Minutes from CDC Digital Collection TF

April 8.2004

 

Derek Merleaux was our guest and discussed the Shoah Foundation Archive Project.  (http://www.library.yale.edu/mssa/vha/)

 

This project is part of a Mellon Grant the Shoah Foundation received to investigate how to make their digital archive available over the Internet to educational institutions.  Yale, Rice, and USC all are participating. 

 

The Shoah Foundation testimonies are very large video files.  To facilitate distribution, Yale and the Shoah Foundation are using the “Internet2”, a network that is as large as the Internet but is used mainly by educational institutions and thus has less traffic.  Yale has a large cache server that can keep about 300 testimonies on site.  Derek can request digitization of a testimony if a patron needs it and it can be delivered in about 2 weeks.  It takes several hours to download each testimony from California, but testimonies can be “locked” onto the cache for viewing by a class or by request of a researcher.  The testimonies can be viewed from anywhere on campus. 

 

The Shoah Foundation is a very large archive with different cataloging and indexing policies from the Fortunoff Archive.  It contains 52,000 testimonies collected over the last 10 years.  The Shoah Foundation has now stopped collecting materials and is working on providing access to them.  Previously, they applied keywords and descriptors to segments of each testimony and a summary of the whole testimony.  However, they recently stopped doing this and are streamlining the indexing process.  This means testimonies are cataloged differently.  The videos are all digitized in MPEG2 format, a compromise between compression and viewability.  7,000 videos are indexed and digitized.  26,000 are indexed. 

 

This project was a challenge for the Shoah foundation.  It’s the first time researchers have used the material outside of their office.  Researchers can search all 26,000 indexed testimonies and get them on demand.  The interface the Shoah Foundation developed has proved to be not very intuitive and users require a lot of support.  Yale is able to support this project because they have Derek and the user population is small.  Yale does get many outside researchers from New York and the East Coast who would like to use the material. 

 

Derek is the contact person for this project.  He is currently working on making access to the material at Yale smoother and easier, using a simpler interface for searching the collections.  He is also working on what will be supported after June 30, when the grant funding ends.

 

In addition to providing access, the grant is also investigating how the Shoah material can be searched with the Fortunoff Archive material.  The metadata for the Fortunoff Archive testimonies is much richer.  However, MSSA hopes to enable searching across both collections view a XML backend. 

 

The Fortunoff material is currently not digitized.  However, a preservation grant has been awarded to the Archive to migrate old videotapes onto Beta.  In the process, a digitized copy can be made as a by-product.  This is done through the use of a robot that migrates the tapes and checks them digitally as well as creating metadata about the digitized copy.  However, the digital files are very large and the storage space required will be quite expensive.  A small portion of the Fortunoff Archive material will then be digitized.  However, this material is much more restricted than the Shoah material, and will be available according to current policies (in the MSSA reading room only, no copies allowed). 

 

This process will be very interesting for the rest of the library as there are many videos that could use digitization and/or better and easier access in the future.

 

 

For the rest of the meeting we discussed the documents we are preparing and the recommendations we will make to CDC.  Jen will forward these via email.  We will try to meet with Abe Parrish at the Map library, but Jen will follow up with him if a meeting is impossible.  We hope to have this finished by the end of April so we can meet with CDC.

 

We decided its not really our groups job to set “digitization priorities”.  We currently feel that this is best done by selectors.  The new potential “Developer’s Forum” that may report to the IAC could serve as a useful place for selectors who are developing projects to get assistance, support, and information. 

 

So our recommendations will include:

 

-Recommend that those considering new digital collections projects consult the Best Practices for Selection for digitization and the information about current projects before beginning, to get a sense of the requirements they need to consider.

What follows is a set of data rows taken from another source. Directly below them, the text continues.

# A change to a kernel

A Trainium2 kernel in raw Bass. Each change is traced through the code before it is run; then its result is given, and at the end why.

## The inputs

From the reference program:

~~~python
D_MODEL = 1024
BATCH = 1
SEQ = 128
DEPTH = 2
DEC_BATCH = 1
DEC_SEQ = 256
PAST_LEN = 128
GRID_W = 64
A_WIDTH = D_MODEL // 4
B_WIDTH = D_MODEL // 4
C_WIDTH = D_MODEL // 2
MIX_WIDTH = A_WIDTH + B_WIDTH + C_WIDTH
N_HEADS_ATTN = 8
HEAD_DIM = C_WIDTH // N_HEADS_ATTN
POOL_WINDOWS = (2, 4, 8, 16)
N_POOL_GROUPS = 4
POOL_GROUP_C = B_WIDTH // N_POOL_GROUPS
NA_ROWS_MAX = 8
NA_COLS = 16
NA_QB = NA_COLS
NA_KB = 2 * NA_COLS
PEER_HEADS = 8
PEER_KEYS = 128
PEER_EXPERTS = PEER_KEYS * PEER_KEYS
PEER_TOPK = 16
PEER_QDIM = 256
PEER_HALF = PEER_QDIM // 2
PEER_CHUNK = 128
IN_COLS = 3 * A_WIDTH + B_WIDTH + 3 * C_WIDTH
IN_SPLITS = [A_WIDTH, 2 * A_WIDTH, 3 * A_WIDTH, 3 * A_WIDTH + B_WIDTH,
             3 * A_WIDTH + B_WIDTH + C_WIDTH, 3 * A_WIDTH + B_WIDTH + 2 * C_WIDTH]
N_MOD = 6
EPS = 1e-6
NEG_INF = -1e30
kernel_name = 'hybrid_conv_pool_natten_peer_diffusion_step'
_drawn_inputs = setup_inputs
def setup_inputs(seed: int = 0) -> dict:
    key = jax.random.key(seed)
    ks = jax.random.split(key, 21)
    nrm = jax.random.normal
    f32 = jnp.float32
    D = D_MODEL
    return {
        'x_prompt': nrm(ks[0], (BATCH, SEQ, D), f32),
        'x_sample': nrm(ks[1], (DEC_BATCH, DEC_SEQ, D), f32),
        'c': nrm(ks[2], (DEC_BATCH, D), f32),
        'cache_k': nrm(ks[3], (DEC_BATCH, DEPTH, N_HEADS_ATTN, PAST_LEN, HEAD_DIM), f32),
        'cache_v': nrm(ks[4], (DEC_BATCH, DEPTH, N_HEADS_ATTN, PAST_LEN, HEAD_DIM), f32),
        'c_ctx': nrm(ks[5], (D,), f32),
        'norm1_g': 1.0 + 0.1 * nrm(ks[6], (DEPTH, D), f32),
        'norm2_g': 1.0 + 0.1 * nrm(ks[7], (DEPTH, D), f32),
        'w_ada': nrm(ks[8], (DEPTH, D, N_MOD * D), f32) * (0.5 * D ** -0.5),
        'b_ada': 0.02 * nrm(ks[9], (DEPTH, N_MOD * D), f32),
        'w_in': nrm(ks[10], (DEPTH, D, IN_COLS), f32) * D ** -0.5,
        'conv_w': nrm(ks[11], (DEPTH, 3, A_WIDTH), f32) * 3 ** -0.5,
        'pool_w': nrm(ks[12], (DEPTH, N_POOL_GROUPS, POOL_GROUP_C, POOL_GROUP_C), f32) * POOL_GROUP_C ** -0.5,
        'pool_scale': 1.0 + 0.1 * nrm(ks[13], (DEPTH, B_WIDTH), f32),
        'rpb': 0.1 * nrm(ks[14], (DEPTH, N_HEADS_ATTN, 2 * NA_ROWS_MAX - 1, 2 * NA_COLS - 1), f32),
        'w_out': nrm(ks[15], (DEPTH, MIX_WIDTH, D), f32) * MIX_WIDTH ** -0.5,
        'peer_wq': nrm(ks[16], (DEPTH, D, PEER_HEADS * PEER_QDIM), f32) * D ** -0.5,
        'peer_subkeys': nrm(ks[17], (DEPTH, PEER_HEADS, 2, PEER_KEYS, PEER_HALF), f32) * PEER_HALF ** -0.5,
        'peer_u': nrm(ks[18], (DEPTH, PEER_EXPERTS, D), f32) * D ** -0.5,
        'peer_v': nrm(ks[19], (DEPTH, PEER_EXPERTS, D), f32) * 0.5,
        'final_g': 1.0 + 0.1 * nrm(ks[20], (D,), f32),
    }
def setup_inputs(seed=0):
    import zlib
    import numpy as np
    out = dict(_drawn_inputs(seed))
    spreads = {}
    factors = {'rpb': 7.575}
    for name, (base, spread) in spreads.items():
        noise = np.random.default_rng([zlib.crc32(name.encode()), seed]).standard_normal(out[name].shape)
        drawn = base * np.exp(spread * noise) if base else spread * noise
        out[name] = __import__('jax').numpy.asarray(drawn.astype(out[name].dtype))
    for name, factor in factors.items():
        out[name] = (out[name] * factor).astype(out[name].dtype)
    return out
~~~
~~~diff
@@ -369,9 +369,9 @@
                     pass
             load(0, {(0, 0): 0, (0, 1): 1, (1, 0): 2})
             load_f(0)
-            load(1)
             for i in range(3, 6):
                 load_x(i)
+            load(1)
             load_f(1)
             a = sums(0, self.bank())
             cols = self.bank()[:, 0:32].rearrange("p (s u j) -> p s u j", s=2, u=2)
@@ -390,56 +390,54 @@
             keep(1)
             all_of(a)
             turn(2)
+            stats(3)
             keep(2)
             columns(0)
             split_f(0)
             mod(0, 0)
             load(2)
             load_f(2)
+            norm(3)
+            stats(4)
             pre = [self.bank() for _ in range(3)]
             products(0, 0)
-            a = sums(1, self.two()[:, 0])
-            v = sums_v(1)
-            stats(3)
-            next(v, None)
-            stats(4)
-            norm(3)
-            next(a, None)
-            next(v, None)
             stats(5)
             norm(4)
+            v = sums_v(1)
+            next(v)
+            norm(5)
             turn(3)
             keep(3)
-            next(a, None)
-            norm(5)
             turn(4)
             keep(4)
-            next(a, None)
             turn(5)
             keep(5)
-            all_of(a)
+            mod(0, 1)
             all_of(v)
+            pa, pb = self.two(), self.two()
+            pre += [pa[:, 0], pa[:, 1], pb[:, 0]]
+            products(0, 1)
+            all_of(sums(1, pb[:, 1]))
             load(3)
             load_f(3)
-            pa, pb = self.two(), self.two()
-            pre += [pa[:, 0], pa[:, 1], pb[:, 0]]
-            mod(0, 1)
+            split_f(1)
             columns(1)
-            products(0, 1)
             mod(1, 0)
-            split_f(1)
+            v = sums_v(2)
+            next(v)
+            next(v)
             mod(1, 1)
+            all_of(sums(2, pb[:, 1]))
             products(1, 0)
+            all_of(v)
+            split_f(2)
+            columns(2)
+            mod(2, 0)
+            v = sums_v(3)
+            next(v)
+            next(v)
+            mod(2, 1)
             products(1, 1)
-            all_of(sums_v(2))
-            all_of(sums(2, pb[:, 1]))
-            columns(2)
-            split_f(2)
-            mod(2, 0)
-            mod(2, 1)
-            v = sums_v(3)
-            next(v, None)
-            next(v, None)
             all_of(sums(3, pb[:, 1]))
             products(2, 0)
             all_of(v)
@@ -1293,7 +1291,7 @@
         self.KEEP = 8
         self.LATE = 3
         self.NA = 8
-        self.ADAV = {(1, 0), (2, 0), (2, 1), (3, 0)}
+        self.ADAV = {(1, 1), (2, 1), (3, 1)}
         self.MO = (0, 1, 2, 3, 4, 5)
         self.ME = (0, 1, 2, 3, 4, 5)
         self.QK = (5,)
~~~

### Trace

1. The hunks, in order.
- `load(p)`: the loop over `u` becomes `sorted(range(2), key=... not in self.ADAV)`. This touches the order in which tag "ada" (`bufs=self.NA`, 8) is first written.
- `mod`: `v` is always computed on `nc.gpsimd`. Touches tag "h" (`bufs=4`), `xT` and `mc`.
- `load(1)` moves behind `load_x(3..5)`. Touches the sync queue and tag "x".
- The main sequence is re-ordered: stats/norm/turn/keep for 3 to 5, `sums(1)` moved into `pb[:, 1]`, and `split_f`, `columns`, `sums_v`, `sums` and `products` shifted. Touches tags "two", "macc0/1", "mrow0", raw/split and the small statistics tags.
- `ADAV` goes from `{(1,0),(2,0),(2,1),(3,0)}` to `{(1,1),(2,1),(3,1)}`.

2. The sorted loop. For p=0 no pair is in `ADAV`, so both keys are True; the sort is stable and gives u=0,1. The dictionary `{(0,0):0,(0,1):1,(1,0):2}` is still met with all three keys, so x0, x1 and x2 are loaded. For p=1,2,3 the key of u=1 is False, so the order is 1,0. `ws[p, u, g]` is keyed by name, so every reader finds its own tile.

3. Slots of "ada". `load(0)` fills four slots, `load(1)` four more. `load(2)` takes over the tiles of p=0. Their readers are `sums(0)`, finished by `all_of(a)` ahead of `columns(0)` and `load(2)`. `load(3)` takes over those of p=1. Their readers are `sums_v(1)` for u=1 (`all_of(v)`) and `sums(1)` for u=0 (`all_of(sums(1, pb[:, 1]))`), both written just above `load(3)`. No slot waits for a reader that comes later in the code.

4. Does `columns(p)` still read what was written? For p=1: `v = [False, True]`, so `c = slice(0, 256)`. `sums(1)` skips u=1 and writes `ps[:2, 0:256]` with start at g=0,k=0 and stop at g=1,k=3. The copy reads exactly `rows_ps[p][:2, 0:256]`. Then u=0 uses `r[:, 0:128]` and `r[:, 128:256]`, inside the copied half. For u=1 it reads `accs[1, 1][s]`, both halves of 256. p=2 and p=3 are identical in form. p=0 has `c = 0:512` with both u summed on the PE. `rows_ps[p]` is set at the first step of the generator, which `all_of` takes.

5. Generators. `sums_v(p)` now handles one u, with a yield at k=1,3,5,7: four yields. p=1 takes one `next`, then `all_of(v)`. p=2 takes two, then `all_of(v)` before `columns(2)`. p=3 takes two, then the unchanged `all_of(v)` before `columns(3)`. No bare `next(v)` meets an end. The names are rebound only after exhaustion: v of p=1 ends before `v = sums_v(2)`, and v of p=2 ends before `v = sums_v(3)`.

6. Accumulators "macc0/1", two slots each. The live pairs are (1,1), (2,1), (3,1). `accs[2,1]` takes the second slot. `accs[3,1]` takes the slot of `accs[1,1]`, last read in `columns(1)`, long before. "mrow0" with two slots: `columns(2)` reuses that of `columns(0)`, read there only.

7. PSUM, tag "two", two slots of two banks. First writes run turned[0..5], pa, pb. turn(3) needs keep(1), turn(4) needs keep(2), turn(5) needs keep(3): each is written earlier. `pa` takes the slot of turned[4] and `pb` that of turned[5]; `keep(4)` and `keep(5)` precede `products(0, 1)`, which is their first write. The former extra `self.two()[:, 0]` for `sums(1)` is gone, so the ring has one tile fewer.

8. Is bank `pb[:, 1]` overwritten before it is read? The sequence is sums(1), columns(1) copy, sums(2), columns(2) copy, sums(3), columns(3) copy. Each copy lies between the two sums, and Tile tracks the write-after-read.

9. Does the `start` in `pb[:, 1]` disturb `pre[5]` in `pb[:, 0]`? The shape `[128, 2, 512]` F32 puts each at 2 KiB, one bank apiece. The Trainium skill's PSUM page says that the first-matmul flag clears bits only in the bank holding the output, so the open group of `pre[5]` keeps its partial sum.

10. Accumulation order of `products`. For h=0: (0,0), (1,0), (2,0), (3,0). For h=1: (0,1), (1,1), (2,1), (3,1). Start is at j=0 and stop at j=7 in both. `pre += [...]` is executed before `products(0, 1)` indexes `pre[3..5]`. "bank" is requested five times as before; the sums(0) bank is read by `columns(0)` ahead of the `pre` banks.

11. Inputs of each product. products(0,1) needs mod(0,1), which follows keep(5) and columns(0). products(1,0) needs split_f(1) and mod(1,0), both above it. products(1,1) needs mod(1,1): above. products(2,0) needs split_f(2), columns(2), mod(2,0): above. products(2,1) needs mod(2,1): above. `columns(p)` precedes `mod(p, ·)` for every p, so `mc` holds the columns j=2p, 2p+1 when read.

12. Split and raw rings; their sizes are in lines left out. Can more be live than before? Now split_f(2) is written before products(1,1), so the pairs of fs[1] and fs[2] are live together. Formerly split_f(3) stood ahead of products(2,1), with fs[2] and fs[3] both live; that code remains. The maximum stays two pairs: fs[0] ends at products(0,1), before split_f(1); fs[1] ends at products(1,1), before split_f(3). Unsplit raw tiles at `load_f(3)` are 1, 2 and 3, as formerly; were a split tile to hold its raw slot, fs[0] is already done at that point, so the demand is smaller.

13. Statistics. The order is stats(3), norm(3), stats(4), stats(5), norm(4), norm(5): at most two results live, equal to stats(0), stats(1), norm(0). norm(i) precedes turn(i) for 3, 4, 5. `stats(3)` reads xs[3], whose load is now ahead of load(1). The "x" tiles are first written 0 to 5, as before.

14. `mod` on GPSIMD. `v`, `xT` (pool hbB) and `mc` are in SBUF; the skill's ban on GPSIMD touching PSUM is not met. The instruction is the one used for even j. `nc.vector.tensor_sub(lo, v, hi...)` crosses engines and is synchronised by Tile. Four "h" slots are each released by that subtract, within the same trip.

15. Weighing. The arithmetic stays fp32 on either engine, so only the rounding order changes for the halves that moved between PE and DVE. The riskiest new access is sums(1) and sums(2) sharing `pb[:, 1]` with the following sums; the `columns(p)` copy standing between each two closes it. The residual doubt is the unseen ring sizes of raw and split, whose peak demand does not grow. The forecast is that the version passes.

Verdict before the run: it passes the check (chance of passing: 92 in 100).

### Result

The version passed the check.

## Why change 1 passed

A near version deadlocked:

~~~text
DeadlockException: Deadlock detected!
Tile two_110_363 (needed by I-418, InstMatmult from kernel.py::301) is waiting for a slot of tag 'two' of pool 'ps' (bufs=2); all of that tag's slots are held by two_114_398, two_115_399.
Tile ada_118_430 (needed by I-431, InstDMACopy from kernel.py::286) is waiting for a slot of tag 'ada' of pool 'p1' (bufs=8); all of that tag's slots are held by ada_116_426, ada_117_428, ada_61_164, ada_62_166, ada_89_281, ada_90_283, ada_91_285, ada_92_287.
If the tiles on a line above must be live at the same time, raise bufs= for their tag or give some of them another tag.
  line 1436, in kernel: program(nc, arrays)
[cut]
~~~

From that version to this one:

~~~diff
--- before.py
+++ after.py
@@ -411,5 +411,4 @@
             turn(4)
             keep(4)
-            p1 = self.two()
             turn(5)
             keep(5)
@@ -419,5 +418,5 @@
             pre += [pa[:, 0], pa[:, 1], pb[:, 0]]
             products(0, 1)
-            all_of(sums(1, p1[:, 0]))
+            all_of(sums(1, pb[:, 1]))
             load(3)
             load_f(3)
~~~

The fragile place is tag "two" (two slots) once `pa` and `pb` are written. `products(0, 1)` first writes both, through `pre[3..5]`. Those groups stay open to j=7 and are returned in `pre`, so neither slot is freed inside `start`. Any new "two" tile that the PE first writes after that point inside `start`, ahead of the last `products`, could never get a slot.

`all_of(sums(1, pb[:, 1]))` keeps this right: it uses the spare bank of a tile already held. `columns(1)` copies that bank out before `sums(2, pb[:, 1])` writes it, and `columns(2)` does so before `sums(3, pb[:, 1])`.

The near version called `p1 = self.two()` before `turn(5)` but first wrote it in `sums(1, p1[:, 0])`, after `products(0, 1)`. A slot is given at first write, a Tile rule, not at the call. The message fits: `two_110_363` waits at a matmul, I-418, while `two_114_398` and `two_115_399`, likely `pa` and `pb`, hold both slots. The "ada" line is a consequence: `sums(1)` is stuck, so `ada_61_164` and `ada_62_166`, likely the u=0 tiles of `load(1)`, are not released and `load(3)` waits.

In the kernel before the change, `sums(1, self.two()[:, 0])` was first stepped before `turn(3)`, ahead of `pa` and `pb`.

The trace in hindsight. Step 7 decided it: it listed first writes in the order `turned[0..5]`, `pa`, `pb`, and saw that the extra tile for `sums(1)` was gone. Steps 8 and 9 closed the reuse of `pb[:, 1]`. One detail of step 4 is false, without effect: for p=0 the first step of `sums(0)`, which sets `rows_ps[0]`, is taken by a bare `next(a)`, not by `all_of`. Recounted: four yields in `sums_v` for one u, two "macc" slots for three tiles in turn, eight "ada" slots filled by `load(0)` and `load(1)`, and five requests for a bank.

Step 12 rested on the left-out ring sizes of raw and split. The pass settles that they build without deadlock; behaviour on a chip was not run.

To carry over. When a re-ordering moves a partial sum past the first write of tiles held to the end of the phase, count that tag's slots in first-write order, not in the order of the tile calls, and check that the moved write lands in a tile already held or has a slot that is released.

-Recommend that another group, possibly the Developer’s Forum, would be an appropriate place for selectors to get help and assistance. 

-Recommend best practices/standards be developed for digitization.  This should be done with input from those who have experience and the Systems office.  Perhaps this can be done in conjunction with IAC.

-Recommend that there be more activity around funding, such as improved communication with the development office (library and central) about digital projects, increased awareness of grants and their deadlines, and potentially a grant mentoring program, where successful grant recipients can help newer grant-writers

-Recommend that this group be reformed if necessary in a few years to see if more centralized practices concerning selection for digitization are necessary.

 

In addition to these recommendations, we will have the best practices document and the spreadsheet that summarizes different aspects of digital collections.  

 

Jen:  will work on best practices document and send draft via email

David:  will work on a paragraph for best practices document about preservation

Jae:  will work on a paragraph about the “unlocking collections” part

Katie:  volunteered to fill out the spreadsheet.

Emily:  also will help fill out the spreadsheet.